Frontiers in Public Health (Sep 2024)
Neocolonialism and science diplomacy: personal reflections from the Middle East on mental health policy and practice
Abstract
Neocolonialism has led to an imbalance in the production of knowledge and a clunky imposition of frameworks and models of practice that do not meet the needs of local communities. In contrast they can serve the central function of colonialism by draining valuable resources. Inequity of science diplomacy has diluted local voices and given precedence to colonialist knowledge and models of practice. It is argued that clinical, training and research excellence applies to those activities that meet and fulfil the clinical, training and research needs of the community in which they are embedded.
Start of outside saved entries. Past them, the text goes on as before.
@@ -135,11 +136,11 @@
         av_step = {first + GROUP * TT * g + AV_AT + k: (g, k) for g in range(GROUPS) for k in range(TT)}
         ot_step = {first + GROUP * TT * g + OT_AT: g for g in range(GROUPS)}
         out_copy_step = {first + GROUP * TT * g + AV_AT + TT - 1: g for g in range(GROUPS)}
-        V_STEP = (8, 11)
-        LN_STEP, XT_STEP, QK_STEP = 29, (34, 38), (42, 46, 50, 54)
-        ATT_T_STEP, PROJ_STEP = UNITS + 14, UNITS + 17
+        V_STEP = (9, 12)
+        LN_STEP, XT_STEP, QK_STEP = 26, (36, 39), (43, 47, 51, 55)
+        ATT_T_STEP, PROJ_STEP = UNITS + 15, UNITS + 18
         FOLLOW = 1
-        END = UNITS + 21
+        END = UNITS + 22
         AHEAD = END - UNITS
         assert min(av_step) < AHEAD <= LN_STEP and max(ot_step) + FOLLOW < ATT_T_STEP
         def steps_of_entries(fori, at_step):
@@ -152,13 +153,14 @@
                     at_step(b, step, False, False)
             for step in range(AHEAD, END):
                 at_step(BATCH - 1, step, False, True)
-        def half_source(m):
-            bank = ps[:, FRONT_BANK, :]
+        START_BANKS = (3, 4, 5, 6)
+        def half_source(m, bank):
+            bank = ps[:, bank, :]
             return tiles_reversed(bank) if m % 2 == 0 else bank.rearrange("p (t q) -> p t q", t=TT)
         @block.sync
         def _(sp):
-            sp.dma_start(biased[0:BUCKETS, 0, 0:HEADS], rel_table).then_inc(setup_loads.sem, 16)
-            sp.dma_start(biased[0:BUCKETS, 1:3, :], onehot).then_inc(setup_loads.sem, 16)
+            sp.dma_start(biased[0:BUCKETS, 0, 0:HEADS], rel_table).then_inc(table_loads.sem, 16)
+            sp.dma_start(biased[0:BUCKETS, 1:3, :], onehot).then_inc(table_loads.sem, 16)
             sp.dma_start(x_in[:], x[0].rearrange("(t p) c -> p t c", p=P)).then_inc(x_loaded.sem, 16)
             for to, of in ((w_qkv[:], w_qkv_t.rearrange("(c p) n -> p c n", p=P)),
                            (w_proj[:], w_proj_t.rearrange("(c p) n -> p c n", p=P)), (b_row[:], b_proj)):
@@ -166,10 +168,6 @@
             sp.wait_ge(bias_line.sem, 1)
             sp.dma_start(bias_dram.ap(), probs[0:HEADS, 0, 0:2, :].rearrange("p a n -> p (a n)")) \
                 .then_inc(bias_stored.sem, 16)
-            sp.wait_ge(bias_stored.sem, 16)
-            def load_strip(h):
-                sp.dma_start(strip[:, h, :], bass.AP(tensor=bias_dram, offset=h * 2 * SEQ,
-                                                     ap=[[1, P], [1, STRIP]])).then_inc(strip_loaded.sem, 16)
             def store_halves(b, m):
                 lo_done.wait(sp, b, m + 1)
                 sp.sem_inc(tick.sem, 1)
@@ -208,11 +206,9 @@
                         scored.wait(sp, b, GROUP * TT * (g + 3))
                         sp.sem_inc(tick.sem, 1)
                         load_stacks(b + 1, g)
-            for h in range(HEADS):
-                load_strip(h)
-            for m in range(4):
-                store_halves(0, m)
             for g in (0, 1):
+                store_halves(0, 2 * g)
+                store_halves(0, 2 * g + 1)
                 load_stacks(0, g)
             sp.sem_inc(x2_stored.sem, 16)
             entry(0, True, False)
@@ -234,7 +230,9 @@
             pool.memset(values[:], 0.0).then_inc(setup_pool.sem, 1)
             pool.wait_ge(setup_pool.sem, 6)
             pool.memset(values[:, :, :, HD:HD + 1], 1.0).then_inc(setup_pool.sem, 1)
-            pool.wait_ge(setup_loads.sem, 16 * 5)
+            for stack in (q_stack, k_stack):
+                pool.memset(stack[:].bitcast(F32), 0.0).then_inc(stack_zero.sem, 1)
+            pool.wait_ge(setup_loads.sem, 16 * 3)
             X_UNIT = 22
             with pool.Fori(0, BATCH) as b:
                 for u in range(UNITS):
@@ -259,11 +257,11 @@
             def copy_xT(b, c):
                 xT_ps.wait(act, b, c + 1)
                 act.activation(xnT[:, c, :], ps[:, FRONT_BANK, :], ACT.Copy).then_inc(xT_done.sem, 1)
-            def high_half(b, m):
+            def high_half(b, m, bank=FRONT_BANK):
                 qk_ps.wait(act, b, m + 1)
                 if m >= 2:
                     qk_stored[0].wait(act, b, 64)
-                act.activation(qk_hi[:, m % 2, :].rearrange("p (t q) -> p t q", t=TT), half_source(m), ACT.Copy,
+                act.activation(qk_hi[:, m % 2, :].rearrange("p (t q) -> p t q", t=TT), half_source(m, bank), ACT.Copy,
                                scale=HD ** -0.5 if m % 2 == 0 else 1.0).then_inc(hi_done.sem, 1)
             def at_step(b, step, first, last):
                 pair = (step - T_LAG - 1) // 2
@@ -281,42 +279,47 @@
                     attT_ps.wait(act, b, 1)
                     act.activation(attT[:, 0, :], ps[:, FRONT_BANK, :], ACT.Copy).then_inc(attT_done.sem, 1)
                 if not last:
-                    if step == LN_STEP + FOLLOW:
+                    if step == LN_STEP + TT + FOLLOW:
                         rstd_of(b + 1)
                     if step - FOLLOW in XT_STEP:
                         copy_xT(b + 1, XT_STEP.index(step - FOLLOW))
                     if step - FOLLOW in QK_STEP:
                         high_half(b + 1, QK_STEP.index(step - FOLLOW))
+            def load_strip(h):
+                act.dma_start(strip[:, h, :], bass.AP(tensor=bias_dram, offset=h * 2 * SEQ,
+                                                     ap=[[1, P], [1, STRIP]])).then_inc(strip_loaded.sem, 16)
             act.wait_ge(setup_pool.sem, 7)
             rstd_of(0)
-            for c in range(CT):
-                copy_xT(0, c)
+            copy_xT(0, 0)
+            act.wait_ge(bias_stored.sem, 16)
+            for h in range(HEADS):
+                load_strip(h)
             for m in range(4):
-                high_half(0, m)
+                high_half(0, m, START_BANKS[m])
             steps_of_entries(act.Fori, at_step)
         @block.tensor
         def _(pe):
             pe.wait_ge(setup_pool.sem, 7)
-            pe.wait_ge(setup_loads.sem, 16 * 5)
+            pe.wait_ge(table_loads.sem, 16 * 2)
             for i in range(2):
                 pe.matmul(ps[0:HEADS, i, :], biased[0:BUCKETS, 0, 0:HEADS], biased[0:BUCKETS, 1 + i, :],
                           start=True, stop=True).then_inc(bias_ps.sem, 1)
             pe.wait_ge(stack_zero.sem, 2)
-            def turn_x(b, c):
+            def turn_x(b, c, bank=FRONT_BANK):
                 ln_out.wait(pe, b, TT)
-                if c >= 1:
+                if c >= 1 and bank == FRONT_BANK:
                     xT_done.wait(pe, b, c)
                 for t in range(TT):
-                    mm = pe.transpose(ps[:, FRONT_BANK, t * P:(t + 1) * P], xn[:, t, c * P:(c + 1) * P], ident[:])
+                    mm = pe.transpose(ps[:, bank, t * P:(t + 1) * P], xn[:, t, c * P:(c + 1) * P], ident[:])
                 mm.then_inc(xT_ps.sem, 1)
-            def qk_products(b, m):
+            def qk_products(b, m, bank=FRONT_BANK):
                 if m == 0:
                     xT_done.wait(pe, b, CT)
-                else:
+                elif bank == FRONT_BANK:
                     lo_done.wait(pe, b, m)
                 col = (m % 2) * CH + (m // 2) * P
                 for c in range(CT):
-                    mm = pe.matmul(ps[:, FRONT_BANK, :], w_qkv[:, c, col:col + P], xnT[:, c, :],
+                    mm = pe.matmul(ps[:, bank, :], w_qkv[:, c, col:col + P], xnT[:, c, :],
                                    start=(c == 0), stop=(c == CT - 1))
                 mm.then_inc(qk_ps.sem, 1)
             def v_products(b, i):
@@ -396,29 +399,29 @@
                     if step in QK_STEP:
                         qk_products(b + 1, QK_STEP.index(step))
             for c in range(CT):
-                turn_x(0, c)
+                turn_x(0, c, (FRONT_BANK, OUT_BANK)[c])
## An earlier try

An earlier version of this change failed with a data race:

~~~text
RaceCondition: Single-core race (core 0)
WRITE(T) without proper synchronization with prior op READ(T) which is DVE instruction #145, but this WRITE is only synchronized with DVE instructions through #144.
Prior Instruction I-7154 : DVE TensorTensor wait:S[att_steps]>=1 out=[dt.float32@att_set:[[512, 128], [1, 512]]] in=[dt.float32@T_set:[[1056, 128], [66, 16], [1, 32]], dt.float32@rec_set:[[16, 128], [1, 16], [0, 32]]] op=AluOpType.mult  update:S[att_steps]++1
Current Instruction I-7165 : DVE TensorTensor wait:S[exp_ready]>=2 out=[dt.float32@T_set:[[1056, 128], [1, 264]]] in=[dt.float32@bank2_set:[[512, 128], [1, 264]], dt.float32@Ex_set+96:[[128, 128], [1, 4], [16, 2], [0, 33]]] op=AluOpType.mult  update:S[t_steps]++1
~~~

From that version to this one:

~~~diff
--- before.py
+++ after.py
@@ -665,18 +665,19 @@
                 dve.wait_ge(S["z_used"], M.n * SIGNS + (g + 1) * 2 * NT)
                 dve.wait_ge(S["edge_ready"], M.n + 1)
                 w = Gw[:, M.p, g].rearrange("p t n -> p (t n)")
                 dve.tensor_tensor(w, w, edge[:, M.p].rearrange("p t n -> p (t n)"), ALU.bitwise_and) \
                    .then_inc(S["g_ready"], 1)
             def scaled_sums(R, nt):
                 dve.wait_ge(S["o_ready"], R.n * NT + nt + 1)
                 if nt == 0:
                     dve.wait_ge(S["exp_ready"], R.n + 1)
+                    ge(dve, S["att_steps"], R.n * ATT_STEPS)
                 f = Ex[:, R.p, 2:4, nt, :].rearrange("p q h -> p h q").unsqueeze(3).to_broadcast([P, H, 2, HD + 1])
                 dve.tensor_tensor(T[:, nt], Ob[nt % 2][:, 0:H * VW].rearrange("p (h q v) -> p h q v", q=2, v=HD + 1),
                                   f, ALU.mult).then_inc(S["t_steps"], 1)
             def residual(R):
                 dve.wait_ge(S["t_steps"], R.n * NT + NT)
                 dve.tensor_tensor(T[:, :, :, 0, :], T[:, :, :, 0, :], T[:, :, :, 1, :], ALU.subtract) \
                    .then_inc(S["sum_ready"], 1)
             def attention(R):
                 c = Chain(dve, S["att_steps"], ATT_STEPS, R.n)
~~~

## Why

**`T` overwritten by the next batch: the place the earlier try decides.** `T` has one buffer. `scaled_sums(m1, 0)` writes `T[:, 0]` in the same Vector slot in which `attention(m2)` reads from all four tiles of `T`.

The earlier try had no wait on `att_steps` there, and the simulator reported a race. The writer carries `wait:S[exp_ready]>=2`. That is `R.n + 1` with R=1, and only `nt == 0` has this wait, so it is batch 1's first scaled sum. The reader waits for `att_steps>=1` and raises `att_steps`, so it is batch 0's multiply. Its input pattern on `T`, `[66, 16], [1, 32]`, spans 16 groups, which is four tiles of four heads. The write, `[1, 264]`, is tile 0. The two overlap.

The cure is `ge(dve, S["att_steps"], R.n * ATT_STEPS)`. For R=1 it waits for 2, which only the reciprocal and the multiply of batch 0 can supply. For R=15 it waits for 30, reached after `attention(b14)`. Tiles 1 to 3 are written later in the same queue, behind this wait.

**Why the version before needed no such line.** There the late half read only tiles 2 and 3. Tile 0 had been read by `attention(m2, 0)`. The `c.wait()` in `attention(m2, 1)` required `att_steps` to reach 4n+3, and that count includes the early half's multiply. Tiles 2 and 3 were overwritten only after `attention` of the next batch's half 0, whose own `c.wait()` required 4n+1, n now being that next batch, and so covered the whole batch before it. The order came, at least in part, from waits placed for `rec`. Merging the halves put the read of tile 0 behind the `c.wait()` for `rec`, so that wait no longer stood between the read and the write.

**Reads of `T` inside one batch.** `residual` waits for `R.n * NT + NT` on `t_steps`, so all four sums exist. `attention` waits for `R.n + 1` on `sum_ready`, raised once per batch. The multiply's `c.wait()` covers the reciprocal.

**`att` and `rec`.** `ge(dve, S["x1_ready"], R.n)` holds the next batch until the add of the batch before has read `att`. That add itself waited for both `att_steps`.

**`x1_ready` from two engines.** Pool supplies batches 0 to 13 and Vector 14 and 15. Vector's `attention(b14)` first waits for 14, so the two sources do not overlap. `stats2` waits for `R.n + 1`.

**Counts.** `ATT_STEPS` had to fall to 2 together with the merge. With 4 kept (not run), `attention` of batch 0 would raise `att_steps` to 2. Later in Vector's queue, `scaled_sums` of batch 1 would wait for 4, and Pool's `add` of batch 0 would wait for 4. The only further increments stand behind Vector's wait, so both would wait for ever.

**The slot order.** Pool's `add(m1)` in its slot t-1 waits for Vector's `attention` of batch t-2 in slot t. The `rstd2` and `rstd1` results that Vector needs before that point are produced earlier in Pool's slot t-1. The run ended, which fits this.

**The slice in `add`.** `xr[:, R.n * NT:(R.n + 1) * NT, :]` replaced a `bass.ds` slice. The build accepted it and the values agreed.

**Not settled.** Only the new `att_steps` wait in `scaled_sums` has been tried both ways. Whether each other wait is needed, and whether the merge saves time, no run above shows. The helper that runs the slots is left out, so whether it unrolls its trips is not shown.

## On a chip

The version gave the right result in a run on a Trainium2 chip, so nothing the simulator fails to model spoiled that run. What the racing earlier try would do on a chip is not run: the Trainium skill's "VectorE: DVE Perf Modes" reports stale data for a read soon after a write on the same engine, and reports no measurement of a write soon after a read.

Through personal reflection on contrasting Middle Eastern settings (Palestine and the UAE), the call is for the source of knowledge production and the driver for innovation to be daily clinical experiences listening to families in the community. This will result in policy and practices that are meaningful and impactful as illustrated by way of three examples: (1) a narrative approach to exploring suicide (2) an “all-hands-on-deck” clinical pathway for Autism assessments which transformed the lives of children and families with little additional resource, but with a fundamental shift in approach from “top down” to “bottom up” one as part of an organization-wide “Patient First” approach and (3) a rights-based, collective approach to developing mental health strategy. These examples are linked in terms of taking a shared “listening approach” but are applied to different levels moving from personal individual narratives to community clinical service to national strategy.